Revision as of 13:32, 7 February 2018

Diegetische Musik im Film ist ein Bestandteil der im Film gezeigten Welt.

Definition

Diegetisch ist sowohl der Gesang einer im Bild sichtbaren Figur als auch das Spiel von sichtbaren oder aus der Ferne klingenden Musikinstrumenten oder elektroakustischen Geräten. Der Begriff on screen hat eine engere Bedeutung, weil Musik off screen ebenfalls diegetisch sein kann. Musik im Originalton einer Dokumentation ist zum Beispiel diegetisch.

Nichtdiegetisch oder extradiegetisch ist dagegen eine Musik, die dem Film hinzugefügt ist, um ihn zu gliedern, zu lokalisieren, zu emotionalisieren etc., also der «Normalfall» der Filmmusik.

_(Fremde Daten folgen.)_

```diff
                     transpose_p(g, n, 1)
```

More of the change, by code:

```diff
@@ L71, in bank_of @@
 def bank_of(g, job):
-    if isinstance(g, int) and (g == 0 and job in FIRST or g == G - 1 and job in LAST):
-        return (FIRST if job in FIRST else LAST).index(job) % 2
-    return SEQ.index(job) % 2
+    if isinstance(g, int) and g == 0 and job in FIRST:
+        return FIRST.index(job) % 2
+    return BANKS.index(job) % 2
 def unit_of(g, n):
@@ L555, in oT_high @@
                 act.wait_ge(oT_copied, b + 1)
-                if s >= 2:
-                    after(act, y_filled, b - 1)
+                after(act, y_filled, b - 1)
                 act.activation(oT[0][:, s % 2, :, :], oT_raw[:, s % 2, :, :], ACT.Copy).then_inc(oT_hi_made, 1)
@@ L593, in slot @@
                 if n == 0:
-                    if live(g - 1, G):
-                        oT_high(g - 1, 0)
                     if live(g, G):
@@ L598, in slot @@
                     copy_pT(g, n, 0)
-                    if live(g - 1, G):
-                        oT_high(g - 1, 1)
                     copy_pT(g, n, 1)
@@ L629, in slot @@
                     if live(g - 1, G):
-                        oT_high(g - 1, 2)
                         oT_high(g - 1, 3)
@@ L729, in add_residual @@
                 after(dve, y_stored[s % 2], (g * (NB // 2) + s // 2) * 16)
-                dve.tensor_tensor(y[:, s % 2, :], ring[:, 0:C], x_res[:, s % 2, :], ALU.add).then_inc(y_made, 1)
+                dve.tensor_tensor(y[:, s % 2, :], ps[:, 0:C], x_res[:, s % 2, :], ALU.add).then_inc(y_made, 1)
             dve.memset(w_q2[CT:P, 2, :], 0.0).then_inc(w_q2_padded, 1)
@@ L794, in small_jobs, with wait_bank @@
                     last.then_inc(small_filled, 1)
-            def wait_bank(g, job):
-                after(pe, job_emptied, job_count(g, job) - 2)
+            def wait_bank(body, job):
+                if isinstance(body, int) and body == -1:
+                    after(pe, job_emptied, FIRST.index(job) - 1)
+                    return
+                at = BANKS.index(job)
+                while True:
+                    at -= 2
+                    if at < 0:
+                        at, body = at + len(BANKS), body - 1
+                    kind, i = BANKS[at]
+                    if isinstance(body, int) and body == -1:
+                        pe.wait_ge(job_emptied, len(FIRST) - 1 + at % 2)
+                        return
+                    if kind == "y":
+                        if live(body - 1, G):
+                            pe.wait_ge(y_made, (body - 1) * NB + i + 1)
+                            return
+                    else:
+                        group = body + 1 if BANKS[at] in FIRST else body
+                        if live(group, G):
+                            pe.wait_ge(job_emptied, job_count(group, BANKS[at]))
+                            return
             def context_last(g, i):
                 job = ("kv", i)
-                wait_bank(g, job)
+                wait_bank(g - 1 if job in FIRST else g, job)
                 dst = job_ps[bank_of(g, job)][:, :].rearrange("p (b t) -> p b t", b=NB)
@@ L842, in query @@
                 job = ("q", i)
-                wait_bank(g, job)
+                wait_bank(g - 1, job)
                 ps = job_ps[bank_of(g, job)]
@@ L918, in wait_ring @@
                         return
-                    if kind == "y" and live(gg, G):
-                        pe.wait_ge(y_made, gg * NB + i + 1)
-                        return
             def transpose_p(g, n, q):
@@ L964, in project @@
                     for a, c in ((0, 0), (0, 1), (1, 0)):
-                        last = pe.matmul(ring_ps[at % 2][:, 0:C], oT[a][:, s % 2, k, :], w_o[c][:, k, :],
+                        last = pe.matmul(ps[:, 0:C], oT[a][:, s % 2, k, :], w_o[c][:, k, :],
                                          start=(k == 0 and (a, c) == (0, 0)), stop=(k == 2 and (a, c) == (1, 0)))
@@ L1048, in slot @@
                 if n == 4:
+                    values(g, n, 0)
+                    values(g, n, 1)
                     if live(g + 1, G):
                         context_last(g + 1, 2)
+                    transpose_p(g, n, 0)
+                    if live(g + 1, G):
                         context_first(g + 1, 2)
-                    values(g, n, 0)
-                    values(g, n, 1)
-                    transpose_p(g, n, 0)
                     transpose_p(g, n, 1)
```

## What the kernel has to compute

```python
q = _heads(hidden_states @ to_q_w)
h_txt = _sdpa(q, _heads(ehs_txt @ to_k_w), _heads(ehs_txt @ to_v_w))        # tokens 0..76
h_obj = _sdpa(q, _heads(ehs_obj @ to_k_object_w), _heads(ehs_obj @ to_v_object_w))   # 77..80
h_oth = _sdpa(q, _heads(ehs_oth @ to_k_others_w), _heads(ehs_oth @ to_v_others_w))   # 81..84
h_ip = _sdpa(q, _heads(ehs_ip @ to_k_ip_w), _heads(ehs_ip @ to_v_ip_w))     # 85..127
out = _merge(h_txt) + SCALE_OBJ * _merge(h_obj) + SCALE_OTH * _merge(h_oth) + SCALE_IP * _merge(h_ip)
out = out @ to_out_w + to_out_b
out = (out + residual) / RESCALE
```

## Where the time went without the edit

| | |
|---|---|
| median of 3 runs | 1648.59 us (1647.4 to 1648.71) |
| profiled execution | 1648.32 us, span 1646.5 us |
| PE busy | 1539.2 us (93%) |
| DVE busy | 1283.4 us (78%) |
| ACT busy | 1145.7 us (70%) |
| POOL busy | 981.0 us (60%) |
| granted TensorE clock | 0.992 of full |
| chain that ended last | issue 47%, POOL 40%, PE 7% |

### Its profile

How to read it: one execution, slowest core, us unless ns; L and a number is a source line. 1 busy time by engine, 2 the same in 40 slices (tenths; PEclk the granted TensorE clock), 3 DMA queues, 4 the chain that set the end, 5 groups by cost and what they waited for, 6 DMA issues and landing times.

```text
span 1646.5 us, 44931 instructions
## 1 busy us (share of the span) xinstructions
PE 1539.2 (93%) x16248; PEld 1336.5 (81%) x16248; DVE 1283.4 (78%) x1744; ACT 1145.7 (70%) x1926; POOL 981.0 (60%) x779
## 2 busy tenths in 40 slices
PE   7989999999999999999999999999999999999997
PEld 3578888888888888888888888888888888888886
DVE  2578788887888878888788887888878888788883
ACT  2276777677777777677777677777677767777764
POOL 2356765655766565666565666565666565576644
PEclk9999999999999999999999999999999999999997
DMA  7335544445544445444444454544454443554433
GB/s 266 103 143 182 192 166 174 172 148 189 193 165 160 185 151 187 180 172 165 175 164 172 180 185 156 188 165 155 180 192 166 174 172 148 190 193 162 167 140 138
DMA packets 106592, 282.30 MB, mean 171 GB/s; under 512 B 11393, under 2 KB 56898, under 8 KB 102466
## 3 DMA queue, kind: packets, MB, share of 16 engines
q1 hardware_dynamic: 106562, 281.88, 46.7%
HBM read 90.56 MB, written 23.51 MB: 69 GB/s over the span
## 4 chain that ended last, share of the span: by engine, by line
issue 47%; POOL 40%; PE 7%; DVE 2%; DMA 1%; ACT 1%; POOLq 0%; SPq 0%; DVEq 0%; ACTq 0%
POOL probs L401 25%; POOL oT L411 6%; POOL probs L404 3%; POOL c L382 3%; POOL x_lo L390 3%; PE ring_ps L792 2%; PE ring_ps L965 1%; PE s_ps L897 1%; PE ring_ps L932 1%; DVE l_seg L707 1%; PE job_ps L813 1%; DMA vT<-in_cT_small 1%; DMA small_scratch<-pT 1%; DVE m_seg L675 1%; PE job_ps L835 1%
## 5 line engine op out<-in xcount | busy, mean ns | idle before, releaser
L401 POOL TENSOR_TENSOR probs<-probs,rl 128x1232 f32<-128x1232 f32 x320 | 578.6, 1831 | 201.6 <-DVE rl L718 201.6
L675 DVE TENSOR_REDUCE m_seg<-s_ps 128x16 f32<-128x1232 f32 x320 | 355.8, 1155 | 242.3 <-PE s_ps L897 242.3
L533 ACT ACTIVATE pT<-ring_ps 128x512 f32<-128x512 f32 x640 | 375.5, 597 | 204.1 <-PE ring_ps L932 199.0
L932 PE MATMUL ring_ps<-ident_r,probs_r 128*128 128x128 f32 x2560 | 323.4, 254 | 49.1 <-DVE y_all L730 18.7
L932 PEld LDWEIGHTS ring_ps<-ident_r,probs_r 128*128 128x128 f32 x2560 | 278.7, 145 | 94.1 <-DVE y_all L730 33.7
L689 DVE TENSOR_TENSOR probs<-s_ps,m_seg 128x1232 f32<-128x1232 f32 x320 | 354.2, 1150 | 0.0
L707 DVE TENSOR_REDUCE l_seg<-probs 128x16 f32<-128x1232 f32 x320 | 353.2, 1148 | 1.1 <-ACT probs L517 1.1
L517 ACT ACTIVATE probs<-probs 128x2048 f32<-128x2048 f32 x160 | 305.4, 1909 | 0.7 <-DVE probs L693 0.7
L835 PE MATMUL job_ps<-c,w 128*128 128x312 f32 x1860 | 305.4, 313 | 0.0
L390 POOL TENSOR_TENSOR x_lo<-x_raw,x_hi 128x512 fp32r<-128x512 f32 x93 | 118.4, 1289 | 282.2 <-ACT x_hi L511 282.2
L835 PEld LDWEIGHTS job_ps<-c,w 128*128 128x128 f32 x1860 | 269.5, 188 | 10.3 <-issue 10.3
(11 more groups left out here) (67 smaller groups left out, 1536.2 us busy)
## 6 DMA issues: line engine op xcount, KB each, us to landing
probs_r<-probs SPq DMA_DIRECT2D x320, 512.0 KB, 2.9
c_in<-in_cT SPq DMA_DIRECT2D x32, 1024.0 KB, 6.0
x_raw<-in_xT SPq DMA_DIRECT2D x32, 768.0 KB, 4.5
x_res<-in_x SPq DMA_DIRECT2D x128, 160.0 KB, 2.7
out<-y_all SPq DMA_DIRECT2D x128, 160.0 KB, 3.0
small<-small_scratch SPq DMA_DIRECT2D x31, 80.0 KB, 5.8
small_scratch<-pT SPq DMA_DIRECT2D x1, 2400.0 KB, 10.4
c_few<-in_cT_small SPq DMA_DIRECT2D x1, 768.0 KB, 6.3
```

Oft wird mit dem Wissen oder mit der Vermutung des Zuschauers gespielt, ob die erklingende Musik diegetisch sein könnte. Vor allem kann eine Musik diegetisch sein, wenn sie nur «im Kopf» einer Filmfigur erklingt, wie im Fall des Komponisten Gustav Mahler als Hauptfigur von Luchino Viscontis Morte a Venezia (1971). (Mit dem Vokabular der Erzähltheorie ist diese Situation nicht unbedingt in Übereinstimmung zu bringen, weil Musik nicht erzählt, sondern eine Perspektive vermittelt – beziehungsweise ein Wie des Wahrnehmens ohne ein Was eines Erzählten transportieren kann.)

Geschichte

Die Filmwissenschaftlerin Anne Souriau erfand um 1950 den Begriff der Diegese, um alles zu bezeichnen, was zur Welt der Handlung eines Spielfilms gehört. Diegese wurde für die Erzähltheorie (nicht nur im Film) zum grundlegenden Begriff und geht weit über die Musik hinaus, weil sie sich zum Beispiel auch auf Geräusche, Erzählstimmen, Kameraeinstellungen oder eine selektive Beleuchtung von Details in einem Film beziehen kann.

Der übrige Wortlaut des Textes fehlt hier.